Turns out threads also may share resources like out-of-process files, memory mapped regions, shared memory, databases, distributed transactions,.... where the Send and Sync traits is of no help.

Also you happen to forget Haskell has a Software Transactional Memory, and Swift also has similar protocols since version 6, and effects are a thing in OCaml, Scala, Koka, while languages like Dafny, Koka and Idris also provide similar capabilities via proofs.

That's why everybody who cares about OS safety should invest into capability-based operating systems. They take the concept of Send and Sync and implement at the runtime of the entire computer.
> for everything else on userspace compiled managed languages are a much better option

That might be true if you're developing a pure application [1], but not if you're writing a library. Have fun integrating a C# library in a Java program, a Java library in a C# program, or either of those in a Python, Node, C, C++, or Rust program. There's something to be said for not requiring a runtime.

[1] Unless you care about easy parallelization with statically guaranteed thread-safety.

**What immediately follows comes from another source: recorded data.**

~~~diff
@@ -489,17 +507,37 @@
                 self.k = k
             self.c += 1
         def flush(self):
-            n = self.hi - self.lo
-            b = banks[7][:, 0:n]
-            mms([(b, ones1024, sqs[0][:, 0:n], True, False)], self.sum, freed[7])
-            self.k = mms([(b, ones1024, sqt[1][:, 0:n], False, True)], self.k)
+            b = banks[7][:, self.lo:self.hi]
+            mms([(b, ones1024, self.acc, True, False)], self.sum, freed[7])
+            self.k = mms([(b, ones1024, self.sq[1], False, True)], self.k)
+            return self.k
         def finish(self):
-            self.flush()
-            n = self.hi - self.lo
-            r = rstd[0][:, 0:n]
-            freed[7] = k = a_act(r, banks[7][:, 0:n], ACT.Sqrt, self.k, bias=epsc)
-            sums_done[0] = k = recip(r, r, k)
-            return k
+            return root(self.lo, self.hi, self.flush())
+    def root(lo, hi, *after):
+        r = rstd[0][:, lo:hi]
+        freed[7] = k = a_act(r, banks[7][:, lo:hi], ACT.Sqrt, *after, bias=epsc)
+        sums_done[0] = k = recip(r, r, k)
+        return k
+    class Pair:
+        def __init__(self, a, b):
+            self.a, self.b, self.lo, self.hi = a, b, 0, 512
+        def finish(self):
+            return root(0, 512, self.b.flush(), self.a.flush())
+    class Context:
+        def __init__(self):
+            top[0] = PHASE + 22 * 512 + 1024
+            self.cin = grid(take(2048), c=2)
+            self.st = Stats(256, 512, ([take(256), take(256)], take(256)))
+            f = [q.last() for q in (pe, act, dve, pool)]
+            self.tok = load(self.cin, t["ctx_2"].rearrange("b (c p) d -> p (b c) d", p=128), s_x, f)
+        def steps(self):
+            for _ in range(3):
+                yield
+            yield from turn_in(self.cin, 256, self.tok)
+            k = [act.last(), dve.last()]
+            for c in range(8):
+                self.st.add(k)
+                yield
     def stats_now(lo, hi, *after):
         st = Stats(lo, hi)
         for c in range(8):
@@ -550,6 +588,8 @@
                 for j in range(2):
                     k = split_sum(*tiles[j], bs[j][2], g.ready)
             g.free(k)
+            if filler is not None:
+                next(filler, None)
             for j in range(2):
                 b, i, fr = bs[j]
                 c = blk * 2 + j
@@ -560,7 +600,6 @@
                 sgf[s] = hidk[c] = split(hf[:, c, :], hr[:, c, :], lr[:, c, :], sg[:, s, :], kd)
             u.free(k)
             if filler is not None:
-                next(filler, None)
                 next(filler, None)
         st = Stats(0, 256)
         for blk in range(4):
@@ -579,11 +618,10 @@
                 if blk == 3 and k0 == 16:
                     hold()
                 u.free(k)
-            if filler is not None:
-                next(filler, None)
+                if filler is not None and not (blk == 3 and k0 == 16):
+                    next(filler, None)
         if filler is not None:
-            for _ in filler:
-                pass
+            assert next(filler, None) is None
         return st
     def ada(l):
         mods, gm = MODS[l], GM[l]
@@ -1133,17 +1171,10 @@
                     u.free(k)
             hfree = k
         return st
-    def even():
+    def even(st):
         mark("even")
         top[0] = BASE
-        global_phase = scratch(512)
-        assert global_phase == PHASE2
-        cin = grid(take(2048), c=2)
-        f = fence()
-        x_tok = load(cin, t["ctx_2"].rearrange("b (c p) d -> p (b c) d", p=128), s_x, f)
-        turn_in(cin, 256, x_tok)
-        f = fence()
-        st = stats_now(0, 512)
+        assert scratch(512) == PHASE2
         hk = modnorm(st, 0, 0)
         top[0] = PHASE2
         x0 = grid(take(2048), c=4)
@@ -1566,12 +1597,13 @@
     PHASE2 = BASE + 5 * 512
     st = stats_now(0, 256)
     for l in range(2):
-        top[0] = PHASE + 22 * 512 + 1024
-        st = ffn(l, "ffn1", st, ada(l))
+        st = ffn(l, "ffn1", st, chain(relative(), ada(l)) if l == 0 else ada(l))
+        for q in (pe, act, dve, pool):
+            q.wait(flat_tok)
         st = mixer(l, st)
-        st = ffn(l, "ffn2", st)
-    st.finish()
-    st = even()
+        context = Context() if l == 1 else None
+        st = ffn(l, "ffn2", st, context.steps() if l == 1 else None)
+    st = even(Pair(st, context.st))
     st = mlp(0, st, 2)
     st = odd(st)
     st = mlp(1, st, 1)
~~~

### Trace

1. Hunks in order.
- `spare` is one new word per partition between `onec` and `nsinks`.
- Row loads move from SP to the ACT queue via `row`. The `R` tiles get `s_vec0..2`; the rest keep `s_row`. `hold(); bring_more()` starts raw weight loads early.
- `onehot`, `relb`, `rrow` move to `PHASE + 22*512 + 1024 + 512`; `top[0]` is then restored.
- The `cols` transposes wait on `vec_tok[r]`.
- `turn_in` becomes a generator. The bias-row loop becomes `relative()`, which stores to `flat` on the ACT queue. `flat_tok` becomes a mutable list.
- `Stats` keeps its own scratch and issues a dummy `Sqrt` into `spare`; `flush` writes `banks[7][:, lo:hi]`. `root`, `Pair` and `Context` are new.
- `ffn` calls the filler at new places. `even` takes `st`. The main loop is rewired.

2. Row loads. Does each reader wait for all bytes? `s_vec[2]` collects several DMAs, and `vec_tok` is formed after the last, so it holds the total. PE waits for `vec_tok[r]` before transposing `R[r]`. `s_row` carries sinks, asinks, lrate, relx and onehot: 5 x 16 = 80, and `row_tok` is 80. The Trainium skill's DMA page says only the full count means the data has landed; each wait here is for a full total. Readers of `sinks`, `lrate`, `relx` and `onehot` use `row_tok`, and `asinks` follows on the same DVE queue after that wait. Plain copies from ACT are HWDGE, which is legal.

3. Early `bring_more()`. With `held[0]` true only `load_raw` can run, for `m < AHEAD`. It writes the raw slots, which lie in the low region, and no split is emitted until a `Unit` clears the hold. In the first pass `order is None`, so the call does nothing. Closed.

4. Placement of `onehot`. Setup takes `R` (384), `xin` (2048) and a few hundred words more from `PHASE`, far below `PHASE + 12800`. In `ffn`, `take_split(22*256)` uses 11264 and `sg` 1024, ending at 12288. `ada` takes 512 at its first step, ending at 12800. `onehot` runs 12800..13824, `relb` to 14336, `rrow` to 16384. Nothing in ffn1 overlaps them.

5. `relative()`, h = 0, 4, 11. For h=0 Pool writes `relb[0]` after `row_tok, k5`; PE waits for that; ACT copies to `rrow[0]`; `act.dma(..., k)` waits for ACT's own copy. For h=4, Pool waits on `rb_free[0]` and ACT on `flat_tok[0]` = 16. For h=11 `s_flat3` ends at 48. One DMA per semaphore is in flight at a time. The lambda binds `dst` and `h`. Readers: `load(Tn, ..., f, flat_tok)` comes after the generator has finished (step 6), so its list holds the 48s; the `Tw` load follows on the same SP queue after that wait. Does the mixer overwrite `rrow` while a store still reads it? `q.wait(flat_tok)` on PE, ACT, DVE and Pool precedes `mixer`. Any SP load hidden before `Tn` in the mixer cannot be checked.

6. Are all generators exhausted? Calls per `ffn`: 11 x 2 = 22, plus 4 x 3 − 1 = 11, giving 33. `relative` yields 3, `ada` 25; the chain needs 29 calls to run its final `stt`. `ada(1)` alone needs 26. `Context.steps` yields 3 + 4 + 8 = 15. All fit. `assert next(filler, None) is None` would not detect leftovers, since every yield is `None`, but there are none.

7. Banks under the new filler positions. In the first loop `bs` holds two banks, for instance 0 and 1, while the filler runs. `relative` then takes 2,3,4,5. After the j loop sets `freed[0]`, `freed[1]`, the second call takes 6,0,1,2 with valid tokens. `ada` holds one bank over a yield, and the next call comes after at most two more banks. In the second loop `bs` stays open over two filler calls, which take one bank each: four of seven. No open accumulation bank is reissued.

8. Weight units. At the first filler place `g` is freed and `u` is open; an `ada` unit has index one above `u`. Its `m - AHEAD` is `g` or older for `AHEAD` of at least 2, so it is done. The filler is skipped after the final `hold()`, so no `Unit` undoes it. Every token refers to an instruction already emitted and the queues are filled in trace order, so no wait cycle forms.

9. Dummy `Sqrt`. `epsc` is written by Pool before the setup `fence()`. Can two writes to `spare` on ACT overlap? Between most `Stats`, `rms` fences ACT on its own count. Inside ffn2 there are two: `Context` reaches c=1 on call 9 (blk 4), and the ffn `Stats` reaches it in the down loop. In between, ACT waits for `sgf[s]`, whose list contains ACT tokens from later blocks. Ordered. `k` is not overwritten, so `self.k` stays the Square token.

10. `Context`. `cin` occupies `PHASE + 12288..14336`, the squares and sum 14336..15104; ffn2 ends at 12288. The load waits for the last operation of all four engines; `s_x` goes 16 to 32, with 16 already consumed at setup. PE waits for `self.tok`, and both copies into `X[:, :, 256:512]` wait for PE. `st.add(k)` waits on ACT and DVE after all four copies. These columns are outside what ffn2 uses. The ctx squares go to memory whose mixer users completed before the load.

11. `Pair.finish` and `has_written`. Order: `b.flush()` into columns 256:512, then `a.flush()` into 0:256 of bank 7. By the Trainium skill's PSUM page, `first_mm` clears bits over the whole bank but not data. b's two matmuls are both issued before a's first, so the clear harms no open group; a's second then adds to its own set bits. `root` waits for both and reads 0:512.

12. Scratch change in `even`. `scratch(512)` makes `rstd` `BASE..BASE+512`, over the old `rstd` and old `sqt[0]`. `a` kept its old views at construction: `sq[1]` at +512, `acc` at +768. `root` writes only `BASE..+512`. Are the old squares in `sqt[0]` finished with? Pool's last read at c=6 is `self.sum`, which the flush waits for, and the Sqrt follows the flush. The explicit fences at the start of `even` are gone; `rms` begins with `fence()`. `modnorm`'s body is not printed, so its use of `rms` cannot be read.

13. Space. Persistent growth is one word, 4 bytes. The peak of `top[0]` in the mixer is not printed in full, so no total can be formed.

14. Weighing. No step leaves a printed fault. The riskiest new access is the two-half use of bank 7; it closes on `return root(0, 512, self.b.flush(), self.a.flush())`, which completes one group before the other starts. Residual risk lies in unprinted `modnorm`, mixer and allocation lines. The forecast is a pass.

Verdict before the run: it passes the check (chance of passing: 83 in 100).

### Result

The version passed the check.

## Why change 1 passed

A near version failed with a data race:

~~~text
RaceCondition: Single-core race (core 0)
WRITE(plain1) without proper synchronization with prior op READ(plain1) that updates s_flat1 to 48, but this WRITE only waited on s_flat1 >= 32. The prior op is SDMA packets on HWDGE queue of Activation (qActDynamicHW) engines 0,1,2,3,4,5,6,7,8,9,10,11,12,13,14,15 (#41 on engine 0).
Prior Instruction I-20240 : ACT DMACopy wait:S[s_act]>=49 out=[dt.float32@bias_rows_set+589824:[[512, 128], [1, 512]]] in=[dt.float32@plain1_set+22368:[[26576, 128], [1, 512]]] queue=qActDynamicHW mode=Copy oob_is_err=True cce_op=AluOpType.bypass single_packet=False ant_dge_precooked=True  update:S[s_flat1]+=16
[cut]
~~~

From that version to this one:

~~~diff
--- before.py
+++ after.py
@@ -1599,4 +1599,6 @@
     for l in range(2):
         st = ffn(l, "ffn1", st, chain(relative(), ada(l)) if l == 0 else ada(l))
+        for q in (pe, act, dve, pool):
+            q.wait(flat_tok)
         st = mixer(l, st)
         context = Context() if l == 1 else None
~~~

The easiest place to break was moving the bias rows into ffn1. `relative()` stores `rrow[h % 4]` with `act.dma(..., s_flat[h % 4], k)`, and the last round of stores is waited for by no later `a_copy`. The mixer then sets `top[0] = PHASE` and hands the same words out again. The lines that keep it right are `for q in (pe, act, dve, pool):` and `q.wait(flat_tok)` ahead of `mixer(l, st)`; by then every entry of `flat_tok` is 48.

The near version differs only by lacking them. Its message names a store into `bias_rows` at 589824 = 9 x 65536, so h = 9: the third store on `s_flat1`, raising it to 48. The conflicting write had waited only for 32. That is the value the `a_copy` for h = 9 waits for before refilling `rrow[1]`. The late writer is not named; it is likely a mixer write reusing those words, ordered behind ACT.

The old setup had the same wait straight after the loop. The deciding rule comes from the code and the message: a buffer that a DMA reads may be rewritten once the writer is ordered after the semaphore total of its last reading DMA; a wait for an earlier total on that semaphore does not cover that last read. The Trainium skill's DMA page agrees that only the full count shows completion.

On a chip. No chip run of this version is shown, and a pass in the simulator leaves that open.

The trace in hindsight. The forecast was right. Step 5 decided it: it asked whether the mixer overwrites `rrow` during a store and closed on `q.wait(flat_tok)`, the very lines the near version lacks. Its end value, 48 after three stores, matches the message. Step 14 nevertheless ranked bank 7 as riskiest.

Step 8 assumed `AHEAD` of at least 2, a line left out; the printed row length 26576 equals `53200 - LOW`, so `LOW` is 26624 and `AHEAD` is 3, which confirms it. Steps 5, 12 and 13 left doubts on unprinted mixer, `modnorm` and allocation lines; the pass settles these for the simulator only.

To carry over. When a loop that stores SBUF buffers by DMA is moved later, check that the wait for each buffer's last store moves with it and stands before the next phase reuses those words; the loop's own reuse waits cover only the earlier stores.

But hey, who needs this in the age of multicore CPUs?

OS IPC exists for a reason, aren't microservices all the rage nowadays, and Plan 9 rules?
> OS IPC exists for a reason

Message-passing IPC is much, much slower and less efficient than shared-memory communication, and inter-process IPC (both message-passing and shared-memory) is much less convenient than intra-process multi-threading. Rust is the only mainstream language, managed or otherwise, which enables safe and efficient multi-threading.

Not at all, because as I explain on another sibiling answer, it is only safe if we cut down the use cases to a very specific one that helps to sell that narrative.
This one?

> Turns out threads also may share resources like out-of-process files, memory mapped regions, shared memory, databases, distributed transactions

For multi-threaded parallelization,

    - out-of-process files
    - databases
    - distributed transactions
aren't really relevant, and Rust directly helps with the other two aspects:

    - memory mapped regions
    - shared memory
In practice, your "very specific" aspect is the most important one, and the hardest to get right without Rust's Send and Sync traits and their automatic enforcement.
Eh, modern OS-es indeed have loads of problems still, of which non-transactional access to the filesystem is in my top three, but to put those problems on Rust is a bit uncharitable. It's not Rust's fault that zero kernel devs have the courage to finally start enforcing patterns that have proven themselves useful and safe for decades, in other areas outside of IT as well (i.e. in financial accounting).

Rust plucks the fruit it can reach and it mostly stays in its lane and it's trying to expand it here and there (like Rust in Linux and embedded). I too want one ultimate language and one ultimate kernel but I don't think you and I will live to see it. Maybe our grandchildren will not as well.